Bonne fête, les pères
La fête des Pères est l’occasion de réfléchir aux relations entre parents et enfants, souvent teintées d’une certaine antipathie durant l’adolescence et les débuts de l’âge adulte. Ce phénomène, qui peut varier de léger mécontentement à un ressentiment plus marqué, est commun à de nombreuses familles.
Ce contrat d’une vie, bien que complexe, est partagé par de nombreux pères et mères.
À l’occasion de cette fête, nombreux sont ceux qui se remémorent leurs propres pères. Par exemple, un père est décédé à 53 ans en 2000, laissant des relations non résolues avec ses enfants.
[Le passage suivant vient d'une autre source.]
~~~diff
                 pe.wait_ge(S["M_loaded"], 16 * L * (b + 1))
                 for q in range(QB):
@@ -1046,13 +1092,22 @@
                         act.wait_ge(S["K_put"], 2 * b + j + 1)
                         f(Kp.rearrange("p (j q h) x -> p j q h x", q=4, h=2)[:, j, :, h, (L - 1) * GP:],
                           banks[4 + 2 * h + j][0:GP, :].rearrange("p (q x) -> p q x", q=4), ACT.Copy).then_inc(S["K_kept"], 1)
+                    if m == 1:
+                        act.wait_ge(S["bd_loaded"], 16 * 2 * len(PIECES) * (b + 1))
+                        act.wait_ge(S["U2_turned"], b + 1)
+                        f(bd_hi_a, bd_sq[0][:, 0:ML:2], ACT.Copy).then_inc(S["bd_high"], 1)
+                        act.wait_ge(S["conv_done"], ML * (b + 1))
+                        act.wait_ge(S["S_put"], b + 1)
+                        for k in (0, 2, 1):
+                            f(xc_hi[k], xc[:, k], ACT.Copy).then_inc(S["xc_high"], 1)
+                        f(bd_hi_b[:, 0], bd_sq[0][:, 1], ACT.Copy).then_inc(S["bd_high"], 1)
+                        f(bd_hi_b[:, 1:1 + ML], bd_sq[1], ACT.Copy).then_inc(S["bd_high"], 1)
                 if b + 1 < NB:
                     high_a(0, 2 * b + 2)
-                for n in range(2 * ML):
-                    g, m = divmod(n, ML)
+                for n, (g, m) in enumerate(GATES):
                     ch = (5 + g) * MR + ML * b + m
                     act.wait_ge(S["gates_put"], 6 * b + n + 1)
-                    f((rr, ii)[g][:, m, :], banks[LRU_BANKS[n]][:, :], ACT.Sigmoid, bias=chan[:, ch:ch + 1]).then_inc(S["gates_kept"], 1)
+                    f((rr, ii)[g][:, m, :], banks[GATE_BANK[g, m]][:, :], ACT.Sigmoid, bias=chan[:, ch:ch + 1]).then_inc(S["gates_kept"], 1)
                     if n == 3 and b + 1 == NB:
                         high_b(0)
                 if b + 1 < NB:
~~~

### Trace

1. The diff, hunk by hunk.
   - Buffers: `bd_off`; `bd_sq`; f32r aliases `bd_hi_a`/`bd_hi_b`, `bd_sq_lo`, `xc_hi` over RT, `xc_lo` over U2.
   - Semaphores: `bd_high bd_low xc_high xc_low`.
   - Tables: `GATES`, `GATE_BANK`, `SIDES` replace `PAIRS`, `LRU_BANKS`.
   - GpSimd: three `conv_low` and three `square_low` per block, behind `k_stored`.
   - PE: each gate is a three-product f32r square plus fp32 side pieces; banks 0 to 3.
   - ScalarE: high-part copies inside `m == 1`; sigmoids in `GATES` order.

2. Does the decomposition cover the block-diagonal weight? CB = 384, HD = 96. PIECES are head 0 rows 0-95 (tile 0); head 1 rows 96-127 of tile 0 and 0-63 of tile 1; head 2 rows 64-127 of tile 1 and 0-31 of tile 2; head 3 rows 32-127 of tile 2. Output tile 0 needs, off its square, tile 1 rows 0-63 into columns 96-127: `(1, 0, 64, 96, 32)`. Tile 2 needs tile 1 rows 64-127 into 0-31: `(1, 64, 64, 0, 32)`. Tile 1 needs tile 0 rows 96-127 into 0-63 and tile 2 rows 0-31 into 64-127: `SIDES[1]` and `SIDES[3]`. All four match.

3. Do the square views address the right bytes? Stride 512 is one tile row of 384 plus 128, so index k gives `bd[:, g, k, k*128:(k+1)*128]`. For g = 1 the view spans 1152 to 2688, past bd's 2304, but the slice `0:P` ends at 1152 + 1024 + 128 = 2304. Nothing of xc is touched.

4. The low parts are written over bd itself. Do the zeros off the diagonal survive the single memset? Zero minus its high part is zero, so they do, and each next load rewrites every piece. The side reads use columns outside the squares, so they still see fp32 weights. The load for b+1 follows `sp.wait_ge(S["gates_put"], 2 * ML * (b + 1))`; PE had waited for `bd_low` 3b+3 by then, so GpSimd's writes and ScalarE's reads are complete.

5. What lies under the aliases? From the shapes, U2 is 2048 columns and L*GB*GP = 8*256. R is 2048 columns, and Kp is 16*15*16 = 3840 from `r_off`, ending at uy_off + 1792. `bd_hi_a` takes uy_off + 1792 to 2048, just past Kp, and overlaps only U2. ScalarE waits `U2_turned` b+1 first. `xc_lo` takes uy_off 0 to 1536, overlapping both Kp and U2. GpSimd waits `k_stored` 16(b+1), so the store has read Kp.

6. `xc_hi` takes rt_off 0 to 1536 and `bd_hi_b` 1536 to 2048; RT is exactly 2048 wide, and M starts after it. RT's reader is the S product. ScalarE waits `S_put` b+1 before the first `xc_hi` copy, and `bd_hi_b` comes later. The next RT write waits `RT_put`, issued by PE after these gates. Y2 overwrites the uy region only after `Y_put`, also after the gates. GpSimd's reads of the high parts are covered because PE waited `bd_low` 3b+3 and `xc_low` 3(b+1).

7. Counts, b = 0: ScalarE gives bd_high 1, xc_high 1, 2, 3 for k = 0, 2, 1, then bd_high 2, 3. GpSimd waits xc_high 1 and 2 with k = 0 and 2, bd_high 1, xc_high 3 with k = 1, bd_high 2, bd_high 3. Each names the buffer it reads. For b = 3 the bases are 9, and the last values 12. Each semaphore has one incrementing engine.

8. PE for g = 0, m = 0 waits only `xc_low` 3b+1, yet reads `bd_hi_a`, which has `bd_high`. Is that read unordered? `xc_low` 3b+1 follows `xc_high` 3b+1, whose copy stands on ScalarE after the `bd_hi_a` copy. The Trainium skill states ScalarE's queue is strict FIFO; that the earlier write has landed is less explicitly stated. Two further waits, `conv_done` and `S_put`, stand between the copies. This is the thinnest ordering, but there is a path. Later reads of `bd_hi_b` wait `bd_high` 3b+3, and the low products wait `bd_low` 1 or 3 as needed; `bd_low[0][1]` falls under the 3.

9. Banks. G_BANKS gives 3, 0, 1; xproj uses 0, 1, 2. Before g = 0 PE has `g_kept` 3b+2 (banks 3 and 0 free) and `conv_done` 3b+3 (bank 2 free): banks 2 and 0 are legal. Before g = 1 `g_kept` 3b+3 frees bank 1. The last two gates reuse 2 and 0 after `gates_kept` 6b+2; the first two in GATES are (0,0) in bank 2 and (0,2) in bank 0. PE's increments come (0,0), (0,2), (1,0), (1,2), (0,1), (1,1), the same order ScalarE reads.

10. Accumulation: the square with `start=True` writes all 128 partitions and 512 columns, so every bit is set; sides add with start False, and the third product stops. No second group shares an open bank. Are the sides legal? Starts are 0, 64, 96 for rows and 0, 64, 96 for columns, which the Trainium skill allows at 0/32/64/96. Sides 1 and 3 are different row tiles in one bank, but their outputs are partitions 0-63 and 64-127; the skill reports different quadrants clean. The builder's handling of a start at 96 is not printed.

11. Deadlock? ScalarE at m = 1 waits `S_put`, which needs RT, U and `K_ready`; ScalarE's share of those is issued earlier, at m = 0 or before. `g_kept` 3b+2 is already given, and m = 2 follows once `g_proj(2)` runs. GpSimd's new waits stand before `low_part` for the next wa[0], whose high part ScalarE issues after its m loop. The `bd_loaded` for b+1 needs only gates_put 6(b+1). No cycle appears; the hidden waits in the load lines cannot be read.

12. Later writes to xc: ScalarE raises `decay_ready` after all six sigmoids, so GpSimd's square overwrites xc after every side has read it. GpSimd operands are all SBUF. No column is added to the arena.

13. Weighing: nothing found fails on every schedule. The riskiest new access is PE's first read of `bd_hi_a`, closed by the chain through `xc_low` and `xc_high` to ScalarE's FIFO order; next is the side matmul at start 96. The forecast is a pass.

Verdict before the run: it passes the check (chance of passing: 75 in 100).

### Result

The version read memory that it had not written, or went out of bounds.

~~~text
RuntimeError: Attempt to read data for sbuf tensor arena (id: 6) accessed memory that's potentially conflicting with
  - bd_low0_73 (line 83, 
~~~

Ce type de situation est courant, car les malentendus et les bless peuvent persister même après la mort d’un parent.
Devenir parent soi-même peut changer la perception que l’on a de ses propres parents. L’arrivée d’un enfant peut adoucir les souvenirs et aider à comprendre les défis que rencontrent les pères. En effet, 70% des parents estiment que leur rôle a évolué au fil du temps, notamment en matière d’affection et d’expression.
Les pères d’aujourd’hui manifestent souvent leur amour de manière plus ouverte, un changement notable par rapport aux générations précédentes. Par exemple, un père qui appelle son fils « mon amour » illustre cette évolution des normes sociales, bien différente des pratiques des années 1970.
La fête des Pères invite ainsi à une introspection sur l’amour et les sacrifices faits par nos parents. Ce jour rappelle que, malgré les imperfections, l’amour parental demeure un élément fondamental dans la vie des enfants.
Bonne fête des Pères à tous ceux qui s’efforcent chaque jour d’être de meilleurs parents.